|Official ID:||AiF 13266 N|
|Period:||2002-05-01 to 2005-09-30|
|Funder:||Federal Ministry for Economics and Technology (BMWI, Germany) via AiF|
|Project Manager:||Sébastien Doublet|
Chlorine is widely encountered in high temperature environments of energy conversion and chemical industries such as coal-fired boilers, waste incinerators and plastic/polymer decomposition mills. Its attack on structural materials at high temperature still represents a serious problem for these industries. This corrosion phenomenon needs to be limited. A solution would be the use of chlorine resistant alloys or materials coated with elements identified as chlorine resistant. Corrosion resistance of materials at high temperatures in oxidizing atmospheres is usually obtained by the formation of a protective surface oxide scale. Under ordinary oxidation conditions three alloying elements are mainly able to form such a protective scale, i.e. Al, Cr and Si. Under chloridizing conditions the situation is much more complex. The protective scale formation may be considerably affected by the presence of chlorine, since it can either attack the formed oxide layer or the underlying metal by passing through cracks or pores in the oxide layer. This impedes the formation of a protective dense oxide scale. This corrosion process is well-known under the name "active oxidation".
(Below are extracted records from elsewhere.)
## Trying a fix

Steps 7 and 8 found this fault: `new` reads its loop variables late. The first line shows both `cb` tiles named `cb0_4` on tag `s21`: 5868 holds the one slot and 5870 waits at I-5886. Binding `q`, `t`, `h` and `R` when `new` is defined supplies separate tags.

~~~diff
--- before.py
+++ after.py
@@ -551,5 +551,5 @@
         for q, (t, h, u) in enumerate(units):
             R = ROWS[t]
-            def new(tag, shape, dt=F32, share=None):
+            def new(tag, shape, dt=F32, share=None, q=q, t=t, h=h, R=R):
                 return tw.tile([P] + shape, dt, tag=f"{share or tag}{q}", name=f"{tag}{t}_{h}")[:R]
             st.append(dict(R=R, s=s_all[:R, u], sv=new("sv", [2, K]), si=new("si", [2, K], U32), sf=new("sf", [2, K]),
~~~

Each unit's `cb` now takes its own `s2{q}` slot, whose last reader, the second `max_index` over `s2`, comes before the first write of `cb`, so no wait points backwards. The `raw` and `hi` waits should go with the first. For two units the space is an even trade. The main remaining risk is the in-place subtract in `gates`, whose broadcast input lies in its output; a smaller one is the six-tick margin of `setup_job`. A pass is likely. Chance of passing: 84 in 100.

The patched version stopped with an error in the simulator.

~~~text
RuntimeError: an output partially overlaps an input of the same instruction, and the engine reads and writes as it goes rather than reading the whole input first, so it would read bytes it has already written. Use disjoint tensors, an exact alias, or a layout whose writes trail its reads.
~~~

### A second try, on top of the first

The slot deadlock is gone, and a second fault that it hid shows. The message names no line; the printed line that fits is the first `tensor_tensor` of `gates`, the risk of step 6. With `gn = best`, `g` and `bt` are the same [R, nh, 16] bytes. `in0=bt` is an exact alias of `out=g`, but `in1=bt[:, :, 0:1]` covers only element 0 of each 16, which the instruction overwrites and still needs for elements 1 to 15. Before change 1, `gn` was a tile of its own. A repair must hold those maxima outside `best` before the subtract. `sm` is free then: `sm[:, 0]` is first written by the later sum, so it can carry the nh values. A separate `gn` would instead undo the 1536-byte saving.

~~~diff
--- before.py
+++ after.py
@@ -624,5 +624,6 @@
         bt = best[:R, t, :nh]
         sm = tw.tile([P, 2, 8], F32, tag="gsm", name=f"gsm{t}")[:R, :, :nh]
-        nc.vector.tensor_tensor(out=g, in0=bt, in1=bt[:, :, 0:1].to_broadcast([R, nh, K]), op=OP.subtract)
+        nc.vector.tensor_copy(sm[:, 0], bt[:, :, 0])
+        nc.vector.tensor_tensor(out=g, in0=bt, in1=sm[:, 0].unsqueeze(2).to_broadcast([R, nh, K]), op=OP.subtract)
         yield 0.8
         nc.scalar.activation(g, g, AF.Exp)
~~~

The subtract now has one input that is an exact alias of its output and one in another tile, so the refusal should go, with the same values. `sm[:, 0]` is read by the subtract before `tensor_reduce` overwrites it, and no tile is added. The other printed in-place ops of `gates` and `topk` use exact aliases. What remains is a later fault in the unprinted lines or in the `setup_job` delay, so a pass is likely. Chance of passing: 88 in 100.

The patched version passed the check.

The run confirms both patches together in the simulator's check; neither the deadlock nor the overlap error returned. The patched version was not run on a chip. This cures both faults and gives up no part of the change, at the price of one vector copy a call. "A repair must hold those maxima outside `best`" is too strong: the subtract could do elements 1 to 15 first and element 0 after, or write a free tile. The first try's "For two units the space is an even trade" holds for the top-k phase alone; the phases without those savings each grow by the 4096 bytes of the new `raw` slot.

The corrosion attack depends on temperature, chlorine and oxygen partial pressures as well as on the alloying elements contained in the materials. Furthermore the gas flows as well as the specimens geometry modify the stabilty of the alloys. A material is considered as sufficiently corrosion resistant, if the vapor pressure of the formed volatile metal-chloride does not exceed the value of 10-4bar. This corresponds to a corrosion rate of approximately 1mm per year. More detailed investigations resulted in the conclusion that this criterion would need further refinement in particular under reducing conditions. In the frame of this project stability diagrams were developed for alloying elements and corrosion protection layers based on some more advanced considerations.